The Imperfect Parenting Guide

You don’t have to be a perfect parent.

But admitting that might feel like a confession.

After all, we live in a world that sells us the story of the “perfect parent” every single day—through media, social networks, parenting experts, our friends, and even the whispering voices inside our own heads. We’re told that good parenting requires intense, constant, sacrificial effort that we must always be available, endlessly selfless, emotionally flawless and regulated.

These pressures are the essence of intensive parenting—a model that overstates parental control, overlooks structural realities, and quietly drains what was once a joyful, rewarding role of its energy, meaning, and self-trust.

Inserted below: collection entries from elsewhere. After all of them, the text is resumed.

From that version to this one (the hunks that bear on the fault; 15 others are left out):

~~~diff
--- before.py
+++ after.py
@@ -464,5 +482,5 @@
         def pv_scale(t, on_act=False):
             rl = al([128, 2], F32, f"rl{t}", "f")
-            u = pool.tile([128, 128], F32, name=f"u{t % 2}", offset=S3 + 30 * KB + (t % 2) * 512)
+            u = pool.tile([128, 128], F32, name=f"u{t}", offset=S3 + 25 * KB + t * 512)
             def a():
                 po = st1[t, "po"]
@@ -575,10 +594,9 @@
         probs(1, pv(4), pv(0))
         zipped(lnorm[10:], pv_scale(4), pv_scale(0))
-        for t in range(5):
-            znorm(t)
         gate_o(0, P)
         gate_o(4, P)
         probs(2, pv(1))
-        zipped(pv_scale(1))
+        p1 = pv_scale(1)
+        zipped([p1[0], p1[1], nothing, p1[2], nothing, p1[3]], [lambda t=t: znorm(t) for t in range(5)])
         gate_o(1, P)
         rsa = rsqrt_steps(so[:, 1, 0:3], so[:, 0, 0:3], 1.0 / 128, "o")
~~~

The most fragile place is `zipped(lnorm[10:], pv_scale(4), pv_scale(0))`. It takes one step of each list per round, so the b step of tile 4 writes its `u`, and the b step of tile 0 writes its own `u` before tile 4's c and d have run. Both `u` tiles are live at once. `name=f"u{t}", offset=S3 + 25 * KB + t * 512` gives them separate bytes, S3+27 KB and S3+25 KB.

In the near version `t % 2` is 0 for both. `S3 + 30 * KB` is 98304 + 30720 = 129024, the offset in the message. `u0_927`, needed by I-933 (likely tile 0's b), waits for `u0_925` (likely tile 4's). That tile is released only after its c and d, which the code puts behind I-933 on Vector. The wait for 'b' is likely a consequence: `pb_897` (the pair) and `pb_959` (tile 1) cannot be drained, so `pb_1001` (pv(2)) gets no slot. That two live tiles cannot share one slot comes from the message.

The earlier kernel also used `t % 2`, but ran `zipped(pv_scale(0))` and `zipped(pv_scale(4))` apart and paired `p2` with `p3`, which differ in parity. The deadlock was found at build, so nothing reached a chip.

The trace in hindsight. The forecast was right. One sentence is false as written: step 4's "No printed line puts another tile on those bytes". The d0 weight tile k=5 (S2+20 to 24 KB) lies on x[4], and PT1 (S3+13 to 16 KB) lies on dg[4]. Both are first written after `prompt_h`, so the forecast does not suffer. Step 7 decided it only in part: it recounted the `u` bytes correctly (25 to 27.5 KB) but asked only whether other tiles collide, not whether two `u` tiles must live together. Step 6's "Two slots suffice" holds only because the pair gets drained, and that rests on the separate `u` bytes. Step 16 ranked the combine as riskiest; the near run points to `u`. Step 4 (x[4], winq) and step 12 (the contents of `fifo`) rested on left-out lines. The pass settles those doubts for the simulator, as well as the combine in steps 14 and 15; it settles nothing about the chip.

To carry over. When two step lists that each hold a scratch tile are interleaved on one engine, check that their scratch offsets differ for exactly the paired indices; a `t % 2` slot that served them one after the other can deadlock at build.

This narrative isn’t just false—it’s damaging.

What Is Intensive Parenting?

Intensive parenting, sometimes called over-parenting or “helicopter parenting,” is the prevailing ideology in U.S. parenting culture. It promotes an image of the “ideal parent”—usually the mother—as always focused on the child and prioritizing their enrichment, safety, and emotional well-being, even at great personal cost.

I will lay out the five fundamental beliefs included in the Intensive Parenting style so you know what they are, and then explore how I think we can lighten the load:

1) Parenting is best done by mothers. 

2) Parents should seek out expert support for proper child rearing. 

3) It is naturally time-intensive to care for a child properly. 

4) It is expensive to provide the things the child will need for proper development. 

5) Children are inherently good, innocent, and sacred. 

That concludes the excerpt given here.